2008 Compared to 2007
The synthetic fuel operation generated revenue of $1 million in 2008 and $352 million in 2007. Income from the Synthetic Fuel segment totaled $3 million, net of tax, in 2008, compared to a loss of $1 million in 2007. Income from the Synthetic Fuel segment of $3 million for 2008 primarily reflected the recognition in 2008 of additional tax credits as a result of the determination by the Secretary of the Treasury in 2008 of the Reference Price of a barrel of oil for 2007, partially offset by payments due to third parties based on the amount of additional tax credits.

SHARE-BASED COMPENSATION

Under our 2002 Comprehensive Stock and Cash Incentive Plan, we award: (1) stock options to purchase our Class A Common Stock ("Stock Option Program"); (2) stock appreciation rights ("SARs"); (3) restricted stock units of our Class A Common Stock; and (4) deferred stock units.

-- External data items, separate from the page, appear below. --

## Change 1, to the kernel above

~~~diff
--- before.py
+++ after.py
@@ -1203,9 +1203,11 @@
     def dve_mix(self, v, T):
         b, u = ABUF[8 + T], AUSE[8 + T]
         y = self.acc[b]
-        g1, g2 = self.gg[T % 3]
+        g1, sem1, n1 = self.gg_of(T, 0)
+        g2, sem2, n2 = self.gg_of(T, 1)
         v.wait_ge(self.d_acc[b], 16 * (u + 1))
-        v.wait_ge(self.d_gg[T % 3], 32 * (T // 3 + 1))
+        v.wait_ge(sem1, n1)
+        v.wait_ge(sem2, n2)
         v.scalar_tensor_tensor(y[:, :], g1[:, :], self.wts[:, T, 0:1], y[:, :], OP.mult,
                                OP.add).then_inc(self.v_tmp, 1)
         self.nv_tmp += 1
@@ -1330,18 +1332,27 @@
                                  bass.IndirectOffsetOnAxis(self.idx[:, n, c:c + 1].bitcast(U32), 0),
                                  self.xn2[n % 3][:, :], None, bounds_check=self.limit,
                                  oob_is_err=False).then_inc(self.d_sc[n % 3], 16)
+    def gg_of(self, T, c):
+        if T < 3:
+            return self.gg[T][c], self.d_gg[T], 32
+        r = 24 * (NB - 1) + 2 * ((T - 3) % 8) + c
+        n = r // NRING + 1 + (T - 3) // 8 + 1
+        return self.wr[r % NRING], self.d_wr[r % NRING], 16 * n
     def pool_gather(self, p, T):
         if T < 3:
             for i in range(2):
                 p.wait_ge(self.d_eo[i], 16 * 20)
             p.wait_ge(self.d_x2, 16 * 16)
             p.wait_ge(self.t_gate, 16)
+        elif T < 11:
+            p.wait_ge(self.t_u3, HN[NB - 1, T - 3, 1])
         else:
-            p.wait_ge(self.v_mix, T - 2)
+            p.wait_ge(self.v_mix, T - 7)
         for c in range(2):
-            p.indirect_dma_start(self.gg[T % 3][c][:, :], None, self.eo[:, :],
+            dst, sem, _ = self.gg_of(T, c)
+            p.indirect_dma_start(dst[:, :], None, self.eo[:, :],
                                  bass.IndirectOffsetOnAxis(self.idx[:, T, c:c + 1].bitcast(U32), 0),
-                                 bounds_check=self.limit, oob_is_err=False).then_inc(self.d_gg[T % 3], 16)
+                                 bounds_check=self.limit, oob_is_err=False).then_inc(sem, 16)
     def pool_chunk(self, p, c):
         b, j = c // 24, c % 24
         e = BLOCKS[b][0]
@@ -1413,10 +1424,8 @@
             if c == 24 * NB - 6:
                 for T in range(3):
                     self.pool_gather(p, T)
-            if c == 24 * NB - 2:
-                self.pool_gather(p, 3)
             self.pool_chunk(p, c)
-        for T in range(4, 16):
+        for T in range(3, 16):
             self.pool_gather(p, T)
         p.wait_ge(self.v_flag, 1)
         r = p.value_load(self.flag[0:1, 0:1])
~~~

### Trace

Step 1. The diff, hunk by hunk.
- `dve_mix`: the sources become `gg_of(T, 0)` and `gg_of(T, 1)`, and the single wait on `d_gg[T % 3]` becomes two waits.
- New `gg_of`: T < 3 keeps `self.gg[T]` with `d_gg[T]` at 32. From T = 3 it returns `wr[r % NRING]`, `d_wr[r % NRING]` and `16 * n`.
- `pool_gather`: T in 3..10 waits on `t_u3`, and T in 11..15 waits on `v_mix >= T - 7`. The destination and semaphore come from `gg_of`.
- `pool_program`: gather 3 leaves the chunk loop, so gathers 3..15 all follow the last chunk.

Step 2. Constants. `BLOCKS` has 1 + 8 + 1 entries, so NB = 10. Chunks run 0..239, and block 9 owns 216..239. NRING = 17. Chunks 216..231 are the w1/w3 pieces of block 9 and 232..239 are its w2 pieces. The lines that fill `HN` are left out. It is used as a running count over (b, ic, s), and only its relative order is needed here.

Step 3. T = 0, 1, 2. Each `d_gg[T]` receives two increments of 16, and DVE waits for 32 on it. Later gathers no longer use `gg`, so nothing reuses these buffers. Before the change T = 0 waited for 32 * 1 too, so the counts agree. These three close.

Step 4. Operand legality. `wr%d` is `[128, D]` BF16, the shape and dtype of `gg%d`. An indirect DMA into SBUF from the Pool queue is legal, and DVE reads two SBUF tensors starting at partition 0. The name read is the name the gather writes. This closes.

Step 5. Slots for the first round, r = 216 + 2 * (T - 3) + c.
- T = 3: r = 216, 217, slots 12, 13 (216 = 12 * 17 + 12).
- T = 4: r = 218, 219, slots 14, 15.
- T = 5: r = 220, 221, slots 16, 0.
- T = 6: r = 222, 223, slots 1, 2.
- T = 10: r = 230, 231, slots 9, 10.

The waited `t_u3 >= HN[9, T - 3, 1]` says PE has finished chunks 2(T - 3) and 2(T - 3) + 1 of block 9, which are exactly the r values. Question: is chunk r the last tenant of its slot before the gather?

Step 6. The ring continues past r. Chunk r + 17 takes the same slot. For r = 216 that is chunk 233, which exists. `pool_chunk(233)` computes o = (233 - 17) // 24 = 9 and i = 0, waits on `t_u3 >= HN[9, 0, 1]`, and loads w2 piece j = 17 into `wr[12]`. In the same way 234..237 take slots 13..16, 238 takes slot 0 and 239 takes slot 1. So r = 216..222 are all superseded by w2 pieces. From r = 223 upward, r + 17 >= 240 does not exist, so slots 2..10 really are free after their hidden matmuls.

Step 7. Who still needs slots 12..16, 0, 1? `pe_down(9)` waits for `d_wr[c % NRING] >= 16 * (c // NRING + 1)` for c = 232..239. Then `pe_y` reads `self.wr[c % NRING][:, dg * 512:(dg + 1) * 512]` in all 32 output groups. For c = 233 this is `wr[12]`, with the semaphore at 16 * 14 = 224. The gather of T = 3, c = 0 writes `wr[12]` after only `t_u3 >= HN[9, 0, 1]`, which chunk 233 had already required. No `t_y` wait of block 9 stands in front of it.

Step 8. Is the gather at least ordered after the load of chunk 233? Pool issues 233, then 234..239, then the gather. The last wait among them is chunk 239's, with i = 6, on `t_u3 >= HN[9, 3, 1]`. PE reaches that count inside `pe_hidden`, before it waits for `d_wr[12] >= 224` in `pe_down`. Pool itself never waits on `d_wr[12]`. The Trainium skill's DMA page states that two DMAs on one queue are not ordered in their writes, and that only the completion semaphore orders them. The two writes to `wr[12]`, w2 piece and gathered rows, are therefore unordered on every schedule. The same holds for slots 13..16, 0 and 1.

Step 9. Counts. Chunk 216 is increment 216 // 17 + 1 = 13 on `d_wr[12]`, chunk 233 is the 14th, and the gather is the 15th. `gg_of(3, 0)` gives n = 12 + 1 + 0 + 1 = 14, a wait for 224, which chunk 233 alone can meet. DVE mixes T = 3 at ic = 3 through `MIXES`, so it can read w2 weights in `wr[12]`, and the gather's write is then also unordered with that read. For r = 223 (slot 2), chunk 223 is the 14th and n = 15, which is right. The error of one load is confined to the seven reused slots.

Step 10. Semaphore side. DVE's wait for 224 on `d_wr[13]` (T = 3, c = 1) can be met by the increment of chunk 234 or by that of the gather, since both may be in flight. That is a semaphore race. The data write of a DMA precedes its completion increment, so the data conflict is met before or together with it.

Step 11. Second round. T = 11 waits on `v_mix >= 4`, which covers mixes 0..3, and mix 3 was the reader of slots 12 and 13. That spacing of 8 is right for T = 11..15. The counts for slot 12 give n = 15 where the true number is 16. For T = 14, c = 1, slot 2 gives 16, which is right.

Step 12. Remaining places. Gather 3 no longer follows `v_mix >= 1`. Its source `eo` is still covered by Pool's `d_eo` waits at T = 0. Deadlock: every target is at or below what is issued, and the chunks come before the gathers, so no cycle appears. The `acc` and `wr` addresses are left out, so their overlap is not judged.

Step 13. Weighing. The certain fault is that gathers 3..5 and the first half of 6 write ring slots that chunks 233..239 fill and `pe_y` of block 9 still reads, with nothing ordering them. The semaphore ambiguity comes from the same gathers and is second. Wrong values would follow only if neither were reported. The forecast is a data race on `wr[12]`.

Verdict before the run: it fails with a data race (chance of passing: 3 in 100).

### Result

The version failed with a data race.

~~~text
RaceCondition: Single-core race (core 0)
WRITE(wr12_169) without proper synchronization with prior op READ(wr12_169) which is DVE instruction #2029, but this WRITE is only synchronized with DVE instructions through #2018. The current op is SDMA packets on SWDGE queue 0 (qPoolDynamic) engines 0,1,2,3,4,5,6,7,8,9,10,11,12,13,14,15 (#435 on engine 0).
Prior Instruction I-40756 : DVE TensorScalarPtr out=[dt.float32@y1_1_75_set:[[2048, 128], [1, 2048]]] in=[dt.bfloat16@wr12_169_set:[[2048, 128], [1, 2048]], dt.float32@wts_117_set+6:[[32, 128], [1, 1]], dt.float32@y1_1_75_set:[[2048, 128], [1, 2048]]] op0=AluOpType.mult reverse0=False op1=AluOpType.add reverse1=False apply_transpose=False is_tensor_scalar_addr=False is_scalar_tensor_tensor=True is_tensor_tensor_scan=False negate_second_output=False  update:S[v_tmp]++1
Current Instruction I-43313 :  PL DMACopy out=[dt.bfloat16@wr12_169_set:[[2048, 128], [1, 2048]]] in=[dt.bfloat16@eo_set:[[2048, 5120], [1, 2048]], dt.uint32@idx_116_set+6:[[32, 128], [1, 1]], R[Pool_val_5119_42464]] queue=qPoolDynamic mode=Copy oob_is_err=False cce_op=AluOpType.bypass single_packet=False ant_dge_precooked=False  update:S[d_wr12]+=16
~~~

We grant awards at exercise prices or strike prices that are equal to the market price of our Class A Common Stock on the date of grant.

During 2009, we granted 0.8 million restricted stock units and 0.5 million Employee SARs, 5,600 Non-employee SARs, and 39,000 deferred stock units. See Footnote No. 4, "Share-Based Compensation," later in this report for additional information.

NEW ACCOUNTING STANDARDS

See Footnote No. 1, "Summary of Significant Accounting Policies," for information on both (1) our adoption of new accounting standards in 2009, none of which had a material impact on our financial statements and (2) our first quarter of 2010 adoption of the following recently issued accounting standards and the estimated initial impact of those adoptions on our financial statements: Financial Accounting Standards ("FAS") No. 166, "Accounting for Transfers of Financial Assets-an amendment of Financial Accounting Standards Board ("FASB") Statement No. 140," or Accounting Standards Update No. 2009-16, "Transfers and Servicing (Topic 860): Accounting for Transfers of Financial Assets," and FAS No. 167, "Amendments to FASB Interpretation No. 46(R)," or Accounting Standards Update No. 2009-17, "Consolidations (Topic 810): Improvements to Financial Reporting by Enterprises Involved with Variable Interest Entities." The impact of adopting these recently issued accounting standards could, in subsequent periods, also prevent us from meeting the derecognition criteria of ASC 860, and, accordingly, prevent us from achieving sale accounting for future securitization transactions because the underlying securitization vehicles may require consolidation.

We estimate that if we had adopted the aforementioned new accounting standards as of the first day of our 2009 fiscal year, we would have reported an increase in income from continuing operations before income taxes for fiscal-year 2009 of approximately $18 million, primarily attributable to the difference between the increased amount of interest income from notes held (net of interest expense to third party debt holders) and the previously recorded accretion income attributed to residual interests for our past securitization transactions. After we adopt these new accounting standards, we will recognize higher amounts of interest income from notes held and interest expense, and we will no longer recognize gains from the sales of our timeshare notes.